### Task prompt
Your answer must be every line of the data that holds the string "wrong".

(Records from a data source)
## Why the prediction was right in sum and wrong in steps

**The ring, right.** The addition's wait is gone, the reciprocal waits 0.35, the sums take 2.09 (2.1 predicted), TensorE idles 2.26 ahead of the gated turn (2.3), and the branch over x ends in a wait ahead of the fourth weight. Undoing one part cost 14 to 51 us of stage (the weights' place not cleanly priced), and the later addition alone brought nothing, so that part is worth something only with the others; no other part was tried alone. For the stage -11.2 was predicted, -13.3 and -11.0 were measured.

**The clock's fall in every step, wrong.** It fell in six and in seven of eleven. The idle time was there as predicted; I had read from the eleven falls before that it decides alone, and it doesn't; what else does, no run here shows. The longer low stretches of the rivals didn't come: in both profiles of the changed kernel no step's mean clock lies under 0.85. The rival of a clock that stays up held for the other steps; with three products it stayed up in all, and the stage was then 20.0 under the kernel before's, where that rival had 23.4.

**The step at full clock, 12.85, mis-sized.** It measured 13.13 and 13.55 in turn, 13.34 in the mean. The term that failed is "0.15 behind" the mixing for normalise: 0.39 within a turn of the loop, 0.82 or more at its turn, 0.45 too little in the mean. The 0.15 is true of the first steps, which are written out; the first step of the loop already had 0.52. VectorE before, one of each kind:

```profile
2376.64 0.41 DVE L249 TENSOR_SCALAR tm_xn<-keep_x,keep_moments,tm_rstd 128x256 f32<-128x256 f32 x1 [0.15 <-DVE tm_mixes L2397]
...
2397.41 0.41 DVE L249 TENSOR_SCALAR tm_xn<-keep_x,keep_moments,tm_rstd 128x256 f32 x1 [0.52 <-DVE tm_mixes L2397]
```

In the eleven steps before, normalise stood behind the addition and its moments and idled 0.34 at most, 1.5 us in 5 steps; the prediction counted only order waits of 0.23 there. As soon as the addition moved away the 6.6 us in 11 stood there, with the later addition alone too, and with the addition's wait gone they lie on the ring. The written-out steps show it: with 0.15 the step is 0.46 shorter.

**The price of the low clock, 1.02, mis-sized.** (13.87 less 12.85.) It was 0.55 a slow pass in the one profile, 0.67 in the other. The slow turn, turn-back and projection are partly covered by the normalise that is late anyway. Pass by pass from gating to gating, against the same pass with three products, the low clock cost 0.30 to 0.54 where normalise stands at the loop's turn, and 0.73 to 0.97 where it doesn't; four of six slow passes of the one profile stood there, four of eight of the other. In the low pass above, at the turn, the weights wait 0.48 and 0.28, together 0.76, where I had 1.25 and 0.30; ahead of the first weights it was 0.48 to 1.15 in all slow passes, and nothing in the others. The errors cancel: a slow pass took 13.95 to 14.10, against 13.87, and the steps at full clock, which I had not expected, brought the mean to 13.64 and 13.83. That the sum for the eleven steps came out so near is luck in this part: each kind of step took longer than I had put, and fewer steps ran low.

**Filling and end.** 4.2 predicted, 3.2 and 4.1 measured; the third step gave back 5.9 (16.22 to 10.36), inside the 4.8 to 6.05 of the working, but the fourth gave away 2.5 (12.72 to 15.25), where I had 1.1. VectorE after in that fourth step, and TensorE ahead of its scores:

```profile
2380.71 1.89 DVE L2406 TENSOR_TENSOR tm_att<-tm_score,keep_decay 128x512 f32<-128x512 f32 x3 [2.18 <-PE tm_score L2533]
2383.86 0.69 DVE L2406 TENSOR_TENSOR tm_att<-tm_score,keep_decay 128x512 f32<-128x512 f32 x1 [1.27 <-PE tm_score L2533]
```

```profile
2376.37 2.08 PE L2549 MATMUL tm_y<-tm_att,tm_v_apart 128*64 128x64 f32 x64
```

### Result for this exercise
## Why the prediction was right in sum and wrong in steps
**The clock's fall in every step, wrong.** It fell in six and in seven of eleven. The idle time was there as predicted; I had read from the eleven falls before that it decides alone, and it doesn't; what else does, no run here shows. The longer low stretches of the rivals didn't come: in both profiles of the changed kernel no step's mean clock lies under 0.85. The rival of a clock that stays up held for the other steps; with three products it stayed up in all, and the stage was then 20.0 under the kernel before's, where that rival had 23.4.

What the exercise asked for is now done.